> **WORK INSTRUCTION**:
How many lines within the records include the word "profiled"? Only that number should be given.

> **DATASET RECORDS**:
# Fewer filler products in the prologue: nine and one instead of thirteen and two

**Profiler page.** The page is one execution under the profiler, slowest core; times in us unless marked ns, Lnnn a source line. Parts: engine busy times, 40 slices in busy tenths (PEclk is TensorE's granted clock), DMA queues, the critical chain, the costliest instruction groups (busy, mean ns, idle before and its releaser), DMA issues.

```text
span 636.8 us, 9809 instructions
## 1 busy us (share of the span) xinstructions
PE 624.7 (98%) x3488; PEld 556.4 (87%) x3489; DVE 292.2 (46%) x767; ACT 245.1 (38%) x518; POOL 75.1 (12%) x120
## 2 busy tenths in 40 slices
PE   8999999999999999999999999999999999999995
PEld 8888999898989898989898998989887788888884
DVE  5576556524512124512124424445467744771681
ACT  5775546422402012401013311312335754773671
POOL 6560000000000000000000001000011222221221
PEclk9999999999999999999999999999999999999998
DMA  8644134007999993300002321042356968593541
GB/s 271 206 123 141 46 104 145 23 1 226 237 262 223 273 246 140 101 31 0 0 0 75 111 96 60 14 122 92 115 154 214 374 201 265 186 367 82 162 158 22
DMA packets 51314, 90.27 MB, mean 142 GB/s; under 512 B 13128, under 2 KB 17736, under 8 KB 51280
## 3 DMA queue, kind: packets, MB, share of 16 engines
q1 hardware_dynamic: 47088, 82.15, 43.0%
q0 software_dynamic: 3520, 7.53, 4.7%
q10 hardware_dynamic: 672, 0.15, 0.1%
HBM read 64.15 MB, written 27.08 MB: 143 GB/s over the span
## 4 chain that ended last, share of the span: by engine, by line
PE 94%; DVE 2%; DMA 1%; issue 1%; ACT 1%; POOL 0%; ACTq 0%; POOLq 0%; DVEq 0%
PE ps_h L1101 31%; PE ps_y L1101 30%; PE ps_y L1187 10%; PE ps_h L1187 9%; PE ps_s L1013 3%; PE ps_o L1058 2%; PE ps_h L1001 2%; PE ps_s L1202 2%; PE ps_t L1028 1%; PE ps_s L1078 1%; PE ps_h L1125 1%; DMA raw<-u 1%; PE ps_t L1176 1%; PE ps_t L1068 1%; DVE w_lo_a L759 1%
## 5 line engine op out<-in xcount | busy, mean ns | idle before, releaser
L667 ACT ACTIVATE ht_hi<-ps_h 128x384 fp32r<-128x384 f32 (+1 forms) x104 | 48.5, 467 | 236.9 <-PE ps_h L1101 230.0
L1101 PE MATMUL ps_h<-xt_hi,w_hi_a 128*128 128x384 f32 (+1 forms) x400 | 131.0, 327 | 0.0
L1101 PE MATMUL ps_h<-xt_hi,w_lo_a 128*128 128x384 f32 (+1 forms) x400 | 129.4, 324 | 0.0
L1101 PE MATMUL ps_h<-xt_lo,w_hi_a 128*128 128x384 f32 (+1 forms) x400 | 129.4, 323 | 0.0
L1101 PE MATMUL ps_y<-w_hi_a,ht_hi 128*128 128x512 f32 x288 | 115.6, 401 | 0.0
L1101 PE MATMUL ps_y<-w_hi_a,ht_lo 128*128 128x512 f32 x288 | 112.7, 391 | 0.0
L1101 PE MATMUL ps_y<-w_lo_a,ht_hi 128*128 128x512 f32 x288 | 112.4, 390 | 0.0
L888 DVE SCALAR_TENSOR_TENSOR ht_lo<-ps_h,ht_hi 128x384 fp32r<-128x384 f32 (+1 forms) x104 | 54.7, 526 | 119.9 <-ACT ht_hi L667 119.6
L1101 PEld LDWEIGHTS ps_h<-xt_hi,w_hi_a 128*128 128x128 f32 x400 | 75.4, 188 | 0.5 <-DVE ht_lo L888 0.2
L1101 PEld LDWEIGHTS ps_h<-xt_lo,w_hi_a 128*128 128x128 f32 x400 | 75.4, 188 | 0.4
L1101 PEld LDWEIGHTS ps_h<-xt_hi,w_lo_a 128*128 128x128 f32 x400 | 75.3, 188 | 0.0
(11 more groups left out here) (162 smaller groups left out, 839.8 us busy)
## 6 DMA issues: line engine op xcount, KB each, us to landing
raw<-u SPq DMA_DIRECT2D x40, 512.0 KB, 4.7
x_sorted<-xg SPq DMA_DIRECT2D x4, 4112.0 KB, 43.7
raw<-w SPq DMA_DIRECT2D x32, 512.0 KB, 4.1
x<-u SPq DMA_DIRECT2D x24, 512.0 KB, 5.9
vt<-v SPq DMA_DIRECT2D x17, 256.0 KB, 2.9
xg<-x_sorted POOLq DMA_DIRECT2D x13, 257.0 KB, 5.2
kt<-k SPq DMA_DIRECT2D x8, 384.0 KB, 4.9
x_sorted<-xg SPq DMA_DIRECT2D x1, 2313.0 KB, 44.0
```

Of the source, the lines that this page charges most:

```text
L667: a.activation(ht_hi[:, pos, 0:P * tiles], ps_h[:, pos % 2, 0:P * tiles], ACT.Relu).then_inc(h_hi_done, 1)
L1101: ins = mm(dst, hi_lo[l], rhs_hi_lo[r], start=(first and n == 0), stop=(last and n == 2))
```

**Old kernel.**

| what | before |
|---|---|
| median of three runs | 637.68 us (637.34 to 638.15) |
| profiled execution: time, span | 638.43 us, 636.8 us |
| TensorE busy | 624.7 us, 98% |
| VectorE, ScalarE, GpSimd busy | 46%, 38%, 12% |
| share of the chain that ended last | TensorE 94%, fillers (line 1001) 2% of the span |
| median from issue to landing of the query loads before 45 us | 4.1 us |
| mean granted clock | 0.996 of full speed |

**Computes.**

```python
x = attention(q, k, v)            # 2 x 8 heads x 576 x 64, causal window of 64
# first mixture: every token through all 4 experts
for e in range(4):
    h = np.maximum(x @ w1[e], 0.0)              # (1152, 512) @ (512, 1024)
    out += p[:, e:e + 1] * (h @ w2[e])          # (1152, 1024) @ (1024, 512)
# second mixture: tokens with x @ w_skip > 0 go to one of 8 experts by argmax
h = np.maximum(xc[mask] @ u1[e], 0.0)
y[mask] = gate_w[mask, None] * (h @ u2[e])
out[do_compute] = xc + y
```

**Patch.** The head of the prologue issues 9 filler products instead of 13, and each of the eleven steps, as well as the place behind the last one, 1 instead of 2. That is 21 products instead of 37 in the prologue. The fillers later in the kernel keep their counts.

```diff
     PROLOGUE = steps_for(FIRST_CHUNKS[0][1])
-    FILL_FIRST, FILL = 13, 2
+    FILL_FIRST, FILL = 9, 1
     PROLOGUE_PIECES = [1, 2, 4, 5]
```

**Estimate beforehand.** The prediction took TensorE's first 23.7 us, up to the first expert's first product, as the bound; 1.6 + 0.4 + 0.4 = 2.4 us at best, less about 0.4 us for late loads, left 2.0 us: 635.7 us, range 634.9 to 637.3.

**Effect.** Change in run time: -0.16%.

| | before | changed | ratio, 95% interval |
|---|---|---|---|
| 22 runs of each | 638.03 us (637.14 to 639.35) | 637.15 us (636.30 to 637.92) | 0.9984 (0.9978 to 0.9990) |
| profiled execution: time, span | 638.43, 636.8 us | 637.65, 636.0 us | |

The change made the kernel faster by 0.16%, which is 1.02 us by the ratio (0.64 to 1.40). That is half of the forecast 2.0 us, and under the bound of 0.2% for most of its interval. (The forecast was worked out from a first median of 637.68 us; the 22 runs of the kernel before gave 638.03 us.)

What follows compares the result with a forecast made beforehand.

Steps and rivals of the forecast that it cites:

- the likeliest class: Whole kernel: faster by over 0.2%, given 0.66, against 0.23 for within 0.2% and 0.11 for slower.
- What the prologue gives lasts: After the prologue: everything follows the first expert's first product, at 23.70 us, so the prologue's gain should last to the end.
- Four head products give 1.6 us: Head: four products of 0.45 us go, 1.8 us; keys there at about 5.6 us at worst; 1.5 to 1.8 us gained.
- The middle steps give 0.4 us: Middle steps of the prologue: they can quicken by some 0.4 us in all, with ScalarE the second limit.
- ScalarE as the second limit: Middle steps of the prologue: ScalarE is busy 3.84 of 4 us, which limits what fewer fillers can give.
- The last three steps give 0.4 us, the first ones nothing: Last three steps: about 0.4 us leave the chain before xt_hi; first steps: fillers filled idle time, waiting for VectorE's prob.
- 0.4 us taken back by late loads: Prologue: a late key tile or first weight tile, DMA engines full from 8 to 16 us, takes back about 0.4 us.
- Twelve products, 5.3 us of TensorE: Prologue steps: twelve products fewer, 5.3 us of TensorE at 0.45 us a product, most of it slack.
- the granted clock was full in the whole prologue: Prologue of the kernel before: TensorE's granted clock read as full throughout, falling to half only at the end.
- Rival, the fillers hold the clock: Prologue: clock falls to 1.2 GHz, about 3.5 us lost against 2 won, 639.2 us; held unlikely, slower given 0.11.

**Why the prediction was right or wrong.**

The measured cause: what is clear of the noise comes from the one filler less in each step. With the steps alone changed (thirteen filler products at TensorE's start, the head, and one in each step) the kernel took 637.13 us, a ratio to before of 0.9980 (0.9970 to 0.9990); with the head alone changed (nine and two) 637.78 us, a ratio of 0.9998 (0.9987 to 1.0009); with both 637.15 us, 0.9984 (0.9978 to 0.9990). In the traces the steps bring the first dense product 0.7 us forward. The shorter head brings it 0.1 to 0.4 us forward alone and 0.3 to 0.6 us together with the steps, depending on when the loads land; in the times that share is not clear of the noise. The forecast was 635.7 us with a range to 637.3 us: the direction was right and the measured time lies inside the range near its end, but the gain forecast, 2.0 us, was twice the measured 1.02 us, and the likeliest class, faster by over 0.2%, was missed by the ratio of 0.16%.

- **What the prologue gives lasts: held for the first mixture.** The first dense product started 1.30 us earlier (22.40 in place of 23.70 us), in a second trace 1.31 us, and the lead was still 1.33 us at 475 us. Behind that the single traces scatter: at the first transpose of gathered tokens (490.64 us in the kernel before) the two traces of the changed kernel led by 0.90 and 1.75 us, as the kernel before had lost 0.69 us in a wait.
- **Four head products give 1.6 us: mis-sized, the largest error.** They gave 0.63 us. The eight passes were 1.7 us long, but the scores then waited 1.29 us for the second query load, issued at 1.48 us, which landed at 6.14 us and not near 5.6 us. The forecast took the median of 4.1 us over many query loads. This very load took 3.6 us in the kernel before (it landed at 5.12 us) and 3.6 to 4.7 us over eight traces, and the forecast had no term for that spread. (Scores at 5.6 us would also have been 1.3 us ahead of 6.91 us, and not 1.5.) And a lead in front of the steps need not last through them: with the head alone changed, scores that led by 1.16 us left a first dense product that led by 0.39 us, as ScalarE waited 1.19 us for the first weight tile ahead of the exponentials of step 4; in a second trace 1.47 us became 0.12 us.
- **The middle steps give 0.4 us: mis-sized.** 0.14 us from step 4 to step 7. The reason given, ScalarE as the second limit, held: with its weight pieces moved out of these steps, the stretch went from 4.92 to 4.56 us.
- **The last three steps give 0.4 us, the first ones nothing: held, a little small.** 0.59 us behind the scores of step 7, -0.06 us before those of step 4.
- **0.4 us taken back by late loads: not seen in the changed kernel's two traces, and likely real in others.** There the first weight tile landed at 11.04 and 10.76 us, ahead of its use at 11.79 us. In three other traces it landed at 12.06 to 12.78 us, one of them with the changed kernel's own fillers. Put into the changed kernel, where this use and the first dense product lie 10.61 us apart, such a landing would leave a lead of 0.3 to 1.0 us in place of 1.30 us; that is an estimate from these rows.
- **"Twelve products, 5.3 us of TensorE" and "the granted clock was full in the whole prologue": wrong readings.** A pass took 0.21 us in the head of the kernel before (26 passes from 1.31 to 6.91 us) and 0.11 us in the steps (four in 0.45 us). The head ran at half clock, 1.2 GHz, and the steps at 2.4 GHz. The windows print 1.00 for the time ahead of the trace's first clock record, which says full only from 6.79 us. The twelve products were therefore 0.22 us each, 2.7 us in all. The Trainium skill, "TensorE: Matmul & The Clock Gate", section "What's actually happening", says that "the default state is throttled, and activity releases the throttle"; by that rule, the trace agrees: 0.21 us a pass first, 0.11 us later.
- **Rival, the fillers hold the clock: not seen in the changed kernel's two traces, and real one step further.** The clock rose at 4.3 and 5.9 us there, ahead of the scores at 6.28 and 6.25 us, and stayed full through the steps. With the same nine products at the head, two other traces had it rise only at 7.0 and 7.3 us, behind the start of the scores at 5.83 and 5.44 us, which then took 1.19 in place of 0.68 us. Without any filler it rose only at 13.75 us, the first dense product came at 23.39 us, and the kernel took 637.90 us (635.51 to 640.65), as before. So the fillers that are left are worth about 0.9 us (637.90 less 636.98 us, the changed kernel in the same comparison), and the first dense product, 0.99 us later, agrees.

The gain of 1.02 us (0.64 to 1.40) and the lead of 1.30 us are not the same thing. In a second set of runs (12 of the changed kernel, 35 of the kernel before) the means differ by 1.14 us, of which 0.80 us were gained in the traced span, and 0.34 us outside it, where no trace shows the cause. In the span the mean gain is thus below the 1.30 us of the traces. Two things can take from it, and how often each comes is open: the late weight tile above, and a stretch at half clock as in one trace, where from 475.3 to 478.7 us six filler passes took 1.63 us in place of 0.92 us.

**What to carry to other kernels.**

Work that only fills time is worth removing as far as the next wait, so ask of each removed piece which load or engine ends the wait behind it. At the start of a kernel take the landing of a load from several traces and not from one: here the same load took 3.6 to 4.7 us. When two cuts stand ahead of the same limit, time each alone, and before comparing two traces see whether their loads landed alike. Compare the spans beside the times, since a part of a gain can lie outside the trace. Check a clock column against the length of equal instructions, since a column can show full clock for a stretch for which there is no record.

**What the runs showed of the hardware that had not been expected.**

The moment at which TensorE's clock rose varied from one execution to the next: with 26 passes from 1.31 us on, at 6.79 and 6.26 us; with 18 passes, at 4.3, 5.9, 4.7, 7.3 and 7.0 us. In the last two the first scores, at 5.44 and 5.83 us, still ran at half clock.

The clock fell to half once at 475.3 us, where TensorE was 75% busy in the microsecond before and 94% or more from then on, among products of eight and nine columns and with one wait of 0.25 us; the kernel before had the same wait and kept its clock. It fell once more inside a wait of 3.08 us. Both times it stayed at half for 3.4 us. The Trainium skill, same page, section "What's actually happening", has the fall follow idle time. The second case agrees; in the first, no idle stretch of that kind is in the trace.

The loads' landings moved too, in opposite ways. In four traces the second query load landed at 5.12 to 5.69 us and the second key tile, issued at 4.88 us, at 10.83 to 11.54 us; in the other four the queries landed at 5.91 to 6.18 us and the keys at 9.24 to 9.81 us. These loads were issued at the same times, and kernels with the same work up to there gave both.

> **EXERCISE RESPONSE**:
2